'''

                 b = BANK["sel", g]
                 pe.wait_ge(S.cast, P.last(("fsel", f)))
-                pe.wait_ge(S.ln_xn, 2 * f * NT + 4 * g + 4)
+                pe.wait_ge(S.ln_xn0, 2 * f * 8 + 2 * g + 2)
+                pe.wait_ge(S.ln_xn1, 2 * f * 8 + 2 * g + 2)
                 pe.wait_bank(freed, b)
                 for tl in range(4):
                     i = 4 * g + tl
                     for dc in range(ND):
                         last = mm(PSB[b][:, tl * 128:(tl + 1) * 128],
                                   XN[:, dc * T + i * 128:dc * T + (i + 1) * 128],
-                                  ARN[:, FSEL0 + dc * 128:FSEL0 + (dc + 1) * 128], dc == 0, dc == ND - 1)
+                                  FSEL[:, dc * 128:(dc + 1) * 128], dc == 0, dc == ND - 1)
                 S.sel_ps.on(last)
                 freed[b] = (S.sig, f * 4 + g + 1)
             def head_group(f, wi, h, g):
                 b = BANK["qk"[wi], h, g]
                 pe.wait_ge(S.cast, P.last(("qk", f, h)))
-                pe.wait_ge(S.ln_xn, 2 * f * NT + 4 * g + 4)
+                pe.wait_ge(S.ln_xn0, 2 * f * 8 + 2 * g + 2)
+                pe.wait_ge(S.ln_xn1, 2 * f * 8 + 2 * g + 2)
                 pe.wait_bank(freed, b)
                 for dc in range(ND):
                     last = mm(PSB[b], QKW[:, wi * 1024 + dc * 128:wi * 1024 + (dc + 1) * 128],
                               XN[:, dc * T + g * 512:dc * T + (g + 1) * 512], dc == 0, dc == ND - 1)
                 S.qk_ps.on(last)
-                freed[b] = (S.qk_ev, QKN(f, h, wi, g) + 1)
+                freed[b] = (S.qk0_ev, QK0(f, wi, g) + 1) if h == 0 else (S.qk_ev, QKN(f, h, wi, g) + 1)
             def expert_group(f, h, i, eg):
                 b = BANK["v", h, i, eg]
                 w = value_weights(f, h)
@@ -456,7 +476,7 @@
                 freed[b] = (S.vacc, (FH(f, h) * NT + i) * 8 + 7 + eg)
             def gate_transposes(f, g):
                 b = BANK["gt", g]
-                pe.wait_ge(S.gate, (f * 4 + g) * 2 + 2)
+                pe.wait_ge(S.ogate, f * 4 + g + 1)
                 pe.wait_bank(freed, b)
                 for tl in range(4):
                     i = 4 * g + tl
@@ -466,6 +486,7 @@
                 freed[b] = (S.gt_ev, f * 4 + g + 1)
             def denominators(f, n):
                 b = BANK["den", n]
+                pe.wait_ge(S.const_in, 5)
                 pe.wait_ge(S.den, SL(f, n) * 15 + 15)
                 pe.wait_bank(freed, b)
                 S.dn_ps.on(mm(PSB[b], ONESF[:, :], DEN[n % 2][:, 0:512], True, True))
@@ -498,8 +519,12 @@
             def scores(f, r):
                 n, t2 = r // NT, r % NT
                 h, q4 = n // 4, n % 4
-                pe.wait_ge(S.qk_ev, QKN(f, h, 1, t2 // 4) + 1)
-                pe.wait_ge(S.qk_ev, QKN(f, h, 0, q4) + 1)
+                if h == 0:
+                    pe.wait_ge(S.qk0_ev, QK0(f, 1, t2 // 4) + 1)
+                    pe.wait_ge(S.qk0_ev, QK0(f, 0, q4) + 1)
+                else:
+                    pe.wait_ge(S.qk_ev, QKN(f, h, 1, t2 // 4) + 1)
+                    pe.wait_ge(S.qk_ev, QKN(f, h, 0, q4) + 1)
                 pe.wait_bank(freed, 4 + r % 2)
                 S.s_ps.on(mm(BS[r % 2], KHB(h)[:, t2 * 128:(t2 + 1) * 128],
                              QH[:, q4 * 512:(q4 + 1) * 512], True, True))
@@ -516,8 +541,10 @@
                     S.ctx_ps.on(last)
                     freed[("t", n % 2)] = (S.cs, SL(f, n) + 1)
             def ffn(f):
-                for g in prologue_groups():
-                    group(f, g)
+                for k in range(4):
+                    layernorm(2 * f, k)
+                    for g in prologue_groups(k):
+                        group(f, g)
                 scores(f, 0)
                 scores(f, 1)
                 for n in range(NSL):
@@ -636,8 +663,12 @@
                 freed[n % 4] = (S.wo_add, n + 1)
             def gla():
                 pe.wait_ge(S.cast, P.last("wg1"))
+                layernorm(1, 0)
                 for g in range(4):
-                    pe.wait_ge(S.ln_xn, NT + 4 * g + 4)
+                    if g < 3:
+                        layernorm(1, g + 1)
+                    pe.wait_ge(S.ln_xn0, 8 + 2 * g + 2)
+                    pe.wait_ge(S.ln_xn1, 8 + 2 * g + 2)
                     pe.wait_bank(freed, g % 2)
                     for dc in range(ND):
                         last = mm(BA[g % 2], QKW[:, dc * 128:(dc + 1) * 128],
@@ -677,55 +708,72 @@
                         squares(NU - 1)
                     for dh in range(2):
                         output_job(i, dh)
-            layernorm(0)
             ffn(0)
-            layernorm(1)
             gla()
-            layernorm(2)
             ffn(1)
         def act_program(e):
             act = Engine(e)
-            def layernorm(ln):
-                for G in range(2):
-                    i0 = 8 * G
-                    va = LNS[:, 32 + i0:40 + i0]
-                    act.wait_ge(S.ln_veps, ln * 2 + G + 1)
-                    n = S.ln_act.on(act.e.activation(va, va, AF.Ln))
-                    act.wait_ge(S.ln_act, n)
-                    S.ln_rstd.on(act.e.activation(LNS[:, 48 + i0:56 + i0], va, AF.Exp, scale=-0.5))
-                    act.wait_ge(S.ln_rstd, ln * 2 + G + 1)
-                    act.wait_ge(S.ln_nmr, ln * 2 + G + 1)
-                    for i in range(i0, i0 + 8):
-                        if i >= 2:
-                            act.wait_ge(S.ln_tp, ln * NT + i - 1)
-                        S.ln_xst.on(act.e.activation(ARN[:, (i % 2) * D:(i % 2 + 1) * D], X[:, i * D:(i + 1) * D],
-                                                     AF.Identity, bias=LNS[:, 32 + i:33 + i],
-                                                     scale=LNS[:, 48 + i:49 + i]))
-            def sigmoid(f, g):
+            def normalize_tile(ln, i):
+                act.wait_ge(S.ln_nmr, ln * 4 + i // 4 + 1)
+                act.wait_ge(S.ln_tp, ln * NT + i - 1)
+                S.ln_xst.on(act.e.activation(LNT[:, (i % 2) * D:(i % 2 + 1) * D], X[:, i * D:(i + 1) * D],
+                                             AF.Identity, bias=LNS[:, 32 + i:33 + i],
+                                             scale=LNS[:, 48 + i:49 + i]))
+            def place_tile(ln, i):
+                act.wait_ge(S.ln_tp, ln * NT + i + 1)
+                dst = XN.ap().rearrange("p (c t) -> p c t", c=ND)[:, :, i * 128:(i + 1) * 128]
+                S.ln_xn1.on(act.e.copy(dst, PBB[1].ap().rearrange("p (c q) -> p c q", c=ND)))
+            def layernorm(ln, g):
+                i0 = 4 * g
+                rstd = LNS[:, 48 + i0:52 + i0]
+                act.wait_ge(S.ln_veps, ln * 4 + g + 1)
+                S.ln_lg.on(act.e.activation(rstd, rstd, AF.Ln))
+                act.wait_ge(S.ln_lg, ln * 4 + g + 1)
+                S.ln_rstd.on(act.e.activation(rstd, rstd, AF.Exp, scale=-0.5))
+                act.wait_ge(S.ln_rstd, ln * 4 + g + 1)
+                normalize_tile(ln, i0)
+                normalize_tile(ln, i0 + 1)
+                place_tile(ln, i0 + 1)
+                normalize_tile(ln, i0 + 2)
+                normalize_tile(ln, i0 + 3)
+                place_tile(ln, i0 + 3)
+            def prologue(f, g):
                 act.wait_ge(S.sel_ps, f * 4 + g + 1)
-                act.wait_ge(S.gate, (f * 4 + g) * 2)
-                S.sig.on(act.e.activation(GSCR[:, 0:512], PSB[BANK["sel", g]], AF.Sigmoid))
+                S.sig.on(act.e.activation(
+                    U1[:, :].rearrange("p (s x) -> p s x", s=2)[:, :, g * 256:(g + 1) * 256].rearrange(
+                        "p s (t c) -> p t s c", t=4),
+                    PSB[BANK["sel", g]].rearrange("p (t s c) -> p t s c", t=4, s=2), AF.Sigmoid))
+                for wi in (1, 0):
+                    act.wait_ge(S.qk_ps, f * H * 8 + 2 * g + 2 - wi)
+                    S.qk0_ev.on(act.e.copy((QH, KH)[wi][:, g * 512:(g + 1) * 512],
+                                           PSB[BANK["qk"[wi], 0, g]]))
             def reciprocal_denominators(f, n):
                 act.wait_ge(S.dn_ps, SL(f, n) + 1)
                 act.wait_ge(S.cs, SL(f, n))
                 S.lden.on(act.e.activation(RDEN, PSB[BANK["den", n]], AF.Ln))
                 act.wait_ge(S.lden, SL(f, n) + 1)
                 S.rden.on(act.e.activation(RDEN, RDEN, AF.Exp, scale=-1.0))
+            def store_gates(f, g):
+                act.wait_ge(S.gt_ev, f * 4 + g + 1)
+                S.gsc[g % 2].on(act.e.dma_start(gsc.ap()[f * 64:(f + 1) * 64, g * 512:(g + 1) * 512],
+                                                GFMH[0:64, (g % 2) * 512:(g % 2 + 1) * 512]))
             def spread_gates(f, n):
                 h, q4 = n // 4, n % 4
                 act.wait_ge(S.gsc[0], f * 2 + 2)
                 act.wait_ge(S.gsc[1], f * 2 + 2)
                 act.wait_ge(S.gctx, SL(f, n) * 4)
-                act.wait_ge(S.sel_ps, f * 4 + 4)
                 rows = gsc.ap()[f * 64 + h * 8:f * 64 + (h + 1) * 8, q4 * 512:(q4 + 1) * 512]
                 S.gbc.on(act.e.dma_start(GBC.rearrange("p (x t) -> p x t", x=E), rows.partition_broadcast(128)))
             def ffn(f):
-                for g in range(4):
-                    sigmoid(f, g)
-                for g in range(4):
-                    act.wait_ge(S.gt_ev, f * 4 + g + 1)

'''

- About this task:
Show every line of the listing that includes the word "last".

- Written response:
                 pe.wait_ge(S.cast, P.last(("fsel", f)))
                         last = mm(PSB[b][:, tl * 128:(tl + 1) * 128],
                 S.sel_ps.on(last)
                 pe.wait_ge(S.cast, P.last(("qk", f, h)))
                     last = mm(PSB[b], QKW[:, wi * 1024 + dc * 128:wi * 1024 + (dc + 1) * 128],
                 S.qk_ps.on(last)
                     S.ctx_ps.on(last)
                 pe.wait_ge(S.cast, P.last("wg1"))
                         last = mm(BA[g % 2], QKW[:, dc * 128:(dc + 1) * 128],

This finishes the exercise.